=== Description of the task ===
All lines from the one containing "the first image" down to the one containing "pairs 2 and", both ends included, are to be given again exactly; omit the rest of the listing below.

=== Given information ===
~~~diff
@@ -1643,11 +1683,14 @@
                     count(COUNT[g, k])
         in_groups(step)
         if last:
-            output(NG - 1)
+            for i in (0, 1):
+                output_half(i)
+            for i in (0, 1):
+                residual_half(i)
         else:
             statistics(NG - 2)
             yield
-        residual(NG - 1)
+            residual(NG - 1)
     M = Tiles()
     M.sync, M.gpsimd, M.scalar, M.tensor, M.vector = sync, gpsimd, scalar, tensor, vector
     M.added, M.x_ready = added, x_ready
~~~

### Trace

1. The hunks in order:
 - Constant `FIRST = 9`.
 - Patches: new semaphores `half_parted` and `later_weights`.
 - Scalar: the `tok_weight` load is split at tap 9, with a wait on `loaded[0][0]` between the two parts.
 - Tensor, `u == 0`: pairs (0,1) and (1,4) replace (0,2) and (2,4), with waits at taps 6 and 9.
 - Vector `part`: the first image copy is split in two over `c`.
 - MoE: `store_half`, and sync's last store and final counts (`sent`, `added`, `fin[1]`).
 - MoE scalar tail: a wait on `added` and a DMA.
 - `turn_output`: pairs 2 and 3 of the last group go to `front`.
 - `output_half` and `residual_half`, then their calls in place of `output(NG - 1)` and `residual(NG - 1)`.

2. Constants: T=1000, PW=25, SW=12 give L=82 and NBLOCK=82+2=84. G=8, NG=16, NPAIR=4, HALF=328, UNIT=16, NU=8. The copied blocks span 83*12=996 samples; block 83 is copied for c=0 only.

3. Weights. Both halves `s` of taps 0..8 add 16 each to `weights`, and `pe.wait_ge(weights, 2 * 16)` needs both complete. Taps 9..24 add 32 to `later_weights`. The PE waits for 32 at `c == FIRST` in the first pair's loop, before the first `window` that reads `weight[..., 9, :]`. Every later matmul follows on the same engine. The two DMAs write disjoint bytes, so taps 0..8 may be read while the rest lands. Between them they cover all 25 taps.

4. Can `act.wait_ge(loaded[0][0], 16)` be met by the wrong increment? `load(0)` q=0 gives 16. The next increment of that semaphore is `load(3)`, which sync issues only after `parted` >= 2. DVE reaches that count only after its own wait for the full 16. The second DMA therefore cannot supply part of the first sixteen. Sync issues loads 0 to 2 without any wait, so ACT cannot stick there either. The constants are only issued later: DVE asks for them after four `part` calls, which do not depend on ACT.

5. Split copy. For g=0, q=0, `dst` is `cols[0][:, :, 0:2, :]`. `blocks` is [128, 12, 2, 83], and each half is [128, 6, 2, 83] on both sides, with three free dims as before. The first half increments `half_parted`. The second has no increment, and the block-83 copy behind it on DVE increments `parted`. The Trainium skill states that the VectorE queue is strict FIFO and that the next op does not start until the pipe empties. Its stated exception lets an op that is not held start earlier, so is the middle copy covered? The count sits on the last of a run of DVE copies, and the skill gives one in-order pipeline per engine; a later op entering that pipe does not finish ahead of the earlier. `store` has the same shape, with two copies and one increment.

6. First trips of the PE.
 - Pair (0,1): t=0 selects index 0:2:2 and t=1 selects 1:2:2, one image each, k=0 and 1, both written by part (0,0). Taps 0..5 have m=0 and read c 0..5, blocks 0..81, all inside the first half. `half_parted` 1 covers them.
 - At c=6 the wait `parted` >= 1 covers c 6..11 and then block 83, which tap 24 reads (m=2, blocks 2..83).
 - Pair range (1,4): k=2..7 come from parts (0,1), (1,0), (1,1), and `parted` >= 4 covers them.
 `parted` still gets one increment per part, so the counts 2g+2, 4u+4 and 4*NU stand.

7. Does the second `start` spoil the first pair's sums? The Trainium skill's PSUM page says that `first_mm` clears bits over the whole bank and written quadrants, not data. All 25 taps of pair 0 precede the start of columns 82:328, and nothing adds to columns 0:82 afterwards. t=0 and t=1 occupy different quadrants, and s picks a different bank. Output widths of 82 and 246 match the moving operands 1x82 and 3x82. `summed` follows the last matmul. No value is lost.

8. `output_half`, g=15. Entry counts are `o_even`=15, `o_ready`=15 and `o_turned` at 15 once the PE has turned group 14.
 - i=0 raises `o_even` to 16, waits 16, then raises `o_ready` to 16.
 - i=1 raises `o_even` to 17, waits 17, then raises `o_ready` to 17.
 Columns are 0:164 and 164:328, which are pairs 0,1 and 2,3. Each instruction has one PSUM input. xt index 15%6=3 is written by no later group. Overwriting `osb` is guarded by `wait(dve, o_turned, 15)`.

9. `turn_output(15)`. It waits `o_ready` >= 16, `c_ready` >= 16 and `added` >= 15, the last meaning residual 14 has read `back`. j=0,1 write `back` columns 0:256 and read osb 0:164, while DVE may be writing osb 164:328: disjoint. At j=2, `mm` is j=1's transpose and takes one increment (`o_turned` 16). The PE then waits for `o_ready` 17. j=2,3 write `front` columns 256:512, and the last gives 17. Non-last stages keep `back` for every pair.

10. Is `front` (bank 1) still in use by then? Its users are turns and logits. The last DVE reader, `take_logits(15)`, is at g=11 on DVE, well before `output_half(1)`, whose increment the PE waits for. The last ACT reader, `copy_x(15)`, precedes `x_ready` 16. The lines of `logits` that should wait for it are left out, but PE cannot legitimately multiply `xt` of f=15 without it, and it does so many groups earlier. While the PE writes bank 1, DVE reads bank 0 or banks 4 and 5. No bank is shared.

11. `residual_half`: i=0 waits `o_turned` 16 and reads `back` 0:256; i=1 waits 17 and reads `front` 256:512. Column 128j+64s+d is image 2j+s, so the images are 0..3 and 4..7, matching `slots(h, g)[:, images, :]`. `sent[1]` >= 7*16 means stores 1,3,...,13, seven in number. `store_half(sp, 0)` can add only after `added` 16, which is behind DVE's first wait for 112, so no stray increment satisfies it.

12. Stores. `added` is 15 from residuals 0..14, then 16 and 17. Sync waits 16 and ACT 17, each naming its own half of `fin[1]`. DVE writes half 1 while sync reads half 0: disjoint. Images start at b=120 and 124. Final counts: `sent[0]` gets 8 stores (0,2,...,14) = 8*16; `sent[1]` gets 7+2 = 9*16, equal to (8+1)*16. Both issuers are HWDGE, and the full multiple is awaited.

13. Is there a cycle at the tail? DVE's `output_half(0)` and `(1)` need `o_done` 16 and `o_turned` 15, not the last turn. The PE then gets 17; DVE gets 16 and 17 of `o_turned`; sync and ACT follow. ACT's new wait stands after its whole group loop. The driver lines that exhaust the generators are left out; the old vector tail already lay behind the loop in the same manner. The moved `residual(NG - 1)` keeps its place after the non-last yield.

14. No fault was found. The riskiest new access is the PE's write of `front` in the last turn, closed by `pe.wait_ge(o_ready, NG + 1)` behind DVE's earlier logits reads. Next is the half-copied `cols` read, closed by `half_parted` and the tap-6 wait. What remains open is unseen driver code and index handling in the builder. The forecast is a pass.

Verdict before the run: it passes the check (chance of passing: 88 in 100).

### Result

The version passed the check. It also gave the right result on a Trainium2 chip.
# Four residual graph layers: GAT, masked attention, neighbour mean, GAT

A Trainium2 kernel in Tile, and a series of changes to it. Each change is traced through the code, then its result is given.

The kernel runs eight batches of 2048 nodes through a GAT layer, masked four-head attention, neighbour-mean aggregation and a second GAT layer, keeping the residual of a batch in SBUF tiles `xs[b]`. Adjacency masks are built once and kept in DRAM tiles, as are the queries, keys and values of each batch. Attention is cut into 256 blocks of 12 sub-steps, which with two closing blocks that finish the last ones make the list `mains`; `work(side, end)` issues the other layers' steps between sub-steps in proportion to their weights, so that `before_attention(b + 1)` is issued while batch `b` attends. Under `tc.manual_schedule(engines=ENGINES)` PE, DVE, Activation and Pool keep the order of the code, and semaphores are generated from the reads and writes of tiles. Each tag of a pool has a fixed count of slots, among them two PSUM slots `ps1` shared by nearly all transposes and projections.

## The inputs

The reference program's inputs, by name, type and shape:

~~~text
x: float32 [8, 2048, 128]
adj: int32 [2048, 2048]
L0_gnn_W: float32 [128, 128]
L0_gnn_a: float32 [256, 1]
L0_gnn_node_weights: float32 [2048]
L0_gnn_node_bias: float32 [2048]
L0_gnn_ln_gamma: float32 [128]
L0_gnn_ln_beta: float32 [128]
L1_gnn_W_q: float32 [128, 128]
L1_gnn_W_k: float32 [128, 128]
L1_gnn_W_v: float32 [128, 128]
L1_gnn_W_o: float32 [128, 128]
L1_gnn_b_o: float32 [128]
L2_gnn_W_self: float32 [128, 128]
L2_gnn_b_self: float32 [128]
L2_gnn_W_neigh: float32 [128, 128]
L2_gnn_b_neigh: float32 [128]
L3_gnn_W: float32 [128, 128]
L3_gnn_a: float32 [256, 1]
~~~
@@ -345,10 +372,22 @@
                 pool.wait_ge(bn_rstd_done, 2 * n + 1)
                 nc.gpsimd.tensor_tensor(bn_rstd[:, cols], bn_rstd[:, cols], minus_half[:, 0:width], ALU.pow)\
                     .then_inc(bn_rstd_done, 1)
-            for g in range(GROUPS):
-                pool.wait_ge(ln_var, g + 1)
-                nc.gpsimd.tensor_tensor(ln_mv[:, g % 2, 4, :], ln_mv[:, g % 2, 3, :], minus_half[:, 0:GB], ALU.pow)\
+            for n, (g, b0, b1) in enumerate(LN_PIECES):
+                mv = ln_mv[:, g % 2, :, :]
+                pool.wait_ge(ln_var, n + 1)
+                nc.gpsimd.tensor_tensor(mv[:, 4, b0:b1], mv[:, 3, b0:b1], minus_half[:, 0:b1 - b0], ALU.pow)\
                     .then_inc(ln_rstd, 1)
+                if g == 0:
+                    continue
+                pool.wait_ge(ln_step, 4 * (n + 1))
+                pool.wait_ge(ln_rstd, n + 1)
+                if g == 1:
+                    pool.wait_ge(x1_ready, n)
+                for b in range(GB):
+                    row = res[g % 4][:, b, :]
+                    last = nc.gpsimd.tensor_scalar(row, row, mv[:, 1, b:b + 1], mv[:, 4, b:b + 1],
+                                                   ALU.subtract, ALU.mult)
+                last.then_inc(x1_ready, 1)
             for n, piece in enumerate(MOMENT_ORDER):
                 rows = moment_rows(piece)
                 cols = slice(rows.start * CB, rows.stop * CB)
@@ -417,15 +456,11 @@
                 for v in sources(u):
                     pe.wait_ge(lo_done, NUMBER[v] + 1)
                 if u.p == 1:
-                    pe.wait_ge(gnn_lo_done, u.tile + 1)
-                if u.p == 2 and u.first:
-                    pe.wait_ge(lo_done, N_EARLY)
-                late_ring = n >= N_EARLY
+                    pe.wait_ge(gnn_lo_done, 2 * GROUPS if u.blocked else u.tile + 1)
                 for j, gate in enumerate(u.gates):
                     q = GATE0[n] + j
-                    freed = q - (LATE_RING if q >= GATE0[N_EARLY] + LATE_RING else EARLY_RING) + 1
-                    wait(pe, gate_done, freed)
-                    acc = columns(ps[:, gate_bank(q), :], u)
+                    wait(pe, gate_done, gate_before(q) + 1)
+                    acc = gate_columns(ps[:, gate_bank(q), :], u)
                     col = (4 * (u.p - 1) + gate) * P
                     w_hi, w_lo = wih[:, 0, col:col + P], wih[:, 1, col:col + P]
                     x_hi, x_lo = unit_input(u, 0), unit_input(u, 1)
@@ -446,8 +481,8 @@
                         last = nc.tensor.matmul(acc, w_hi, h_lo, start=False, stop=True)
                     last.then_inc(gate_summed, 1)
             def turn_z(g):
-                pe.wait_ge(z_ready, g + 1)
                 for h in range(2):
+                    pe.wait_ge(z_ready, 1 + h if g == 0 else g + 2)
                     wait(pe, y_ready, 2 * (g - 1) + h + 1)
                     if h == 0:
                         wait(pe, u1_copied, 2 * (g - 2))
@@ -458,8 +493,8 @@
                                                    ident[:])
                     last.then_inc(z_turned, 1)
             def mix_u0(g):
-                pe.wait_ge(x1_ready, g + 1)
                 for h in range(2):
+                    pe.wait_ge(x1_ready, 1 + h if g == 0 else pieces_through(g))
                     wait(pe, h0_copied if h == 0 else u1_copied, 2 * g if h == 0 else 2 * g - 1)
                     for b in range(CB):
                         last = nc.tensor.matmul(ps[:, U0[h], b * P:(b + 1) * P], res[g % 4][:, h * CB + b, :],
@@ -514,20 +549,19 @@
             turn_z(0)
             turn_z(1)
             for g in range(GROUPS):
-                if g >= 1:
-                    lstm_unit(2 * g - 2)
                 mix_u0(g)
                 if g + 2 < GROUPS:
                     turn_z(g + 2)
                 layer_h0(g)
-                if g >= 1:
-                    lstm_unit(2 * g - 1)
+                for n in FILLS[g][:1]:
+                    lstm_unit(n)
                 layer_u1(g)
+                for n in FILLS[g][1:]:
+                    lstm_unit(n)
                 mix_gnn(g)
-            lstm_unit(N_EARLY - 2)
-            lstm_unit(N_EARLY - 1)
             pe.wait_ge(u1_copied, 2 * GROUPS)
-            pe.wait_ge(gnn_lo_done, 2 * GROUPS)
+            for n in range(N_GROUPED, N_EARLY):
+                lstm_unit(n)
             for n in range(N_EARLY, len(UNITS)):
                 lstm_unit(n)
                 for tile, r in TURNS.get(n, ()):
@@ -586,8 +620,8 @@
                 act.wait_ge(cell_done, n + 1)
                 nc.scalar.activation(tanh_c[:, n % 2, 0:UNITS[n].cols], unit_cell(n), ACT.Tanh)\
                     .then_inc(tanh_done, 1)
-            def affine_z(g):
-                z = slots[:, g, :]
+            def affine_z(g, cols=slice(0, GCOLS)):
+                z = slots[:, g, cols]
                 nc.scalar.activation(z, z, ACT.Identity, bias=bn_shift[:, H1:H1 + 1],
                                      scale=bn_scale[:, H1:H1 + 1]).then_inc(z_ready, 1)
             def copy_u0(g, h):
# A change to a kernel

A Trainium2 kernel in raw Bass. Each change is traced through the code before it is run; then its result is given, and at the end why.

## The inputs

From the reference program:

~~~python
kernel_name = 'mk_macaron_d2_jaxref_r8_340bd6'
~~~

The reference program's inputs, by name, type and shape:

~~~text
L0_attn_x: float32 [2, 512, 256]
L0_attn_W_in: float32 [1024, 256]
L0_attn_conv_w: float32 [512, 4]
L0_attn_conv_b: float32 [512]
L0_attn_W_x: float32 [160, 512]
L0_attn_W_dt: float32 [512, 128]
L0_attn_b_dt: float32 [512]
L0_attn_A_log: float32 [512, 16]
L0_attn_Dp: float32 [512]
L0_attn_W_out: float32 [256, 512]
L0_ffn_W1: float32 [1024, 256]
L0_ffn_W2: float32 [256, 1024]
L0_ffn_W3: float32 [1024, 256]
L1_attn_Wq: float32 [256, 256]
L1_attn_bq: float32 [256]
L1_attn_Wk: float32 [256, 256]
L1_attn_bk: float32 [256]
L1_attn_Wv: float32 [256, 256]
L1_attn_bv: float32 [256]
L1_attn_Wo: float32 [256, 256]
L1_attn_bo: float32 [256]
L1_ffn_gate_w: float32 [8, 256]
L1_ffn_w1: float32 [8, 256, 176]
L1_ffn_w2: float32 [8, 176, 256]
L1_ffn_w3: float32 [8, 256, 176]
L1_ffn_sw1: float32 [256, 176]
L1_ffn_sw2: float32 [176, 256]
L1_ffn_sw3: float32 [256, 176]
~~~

=== Task solution ===
 - Vector `part`: the first image copy is split in two over `c`.
 - MoE: `store_half`, and sync's last store and final counts (`sent`, `added`, `fin[1]`).
 - MoE scalar tail: a wait on `added` and a DMA.
 - `turn_output`: pairs 2 and 3 of the last group go to `front`.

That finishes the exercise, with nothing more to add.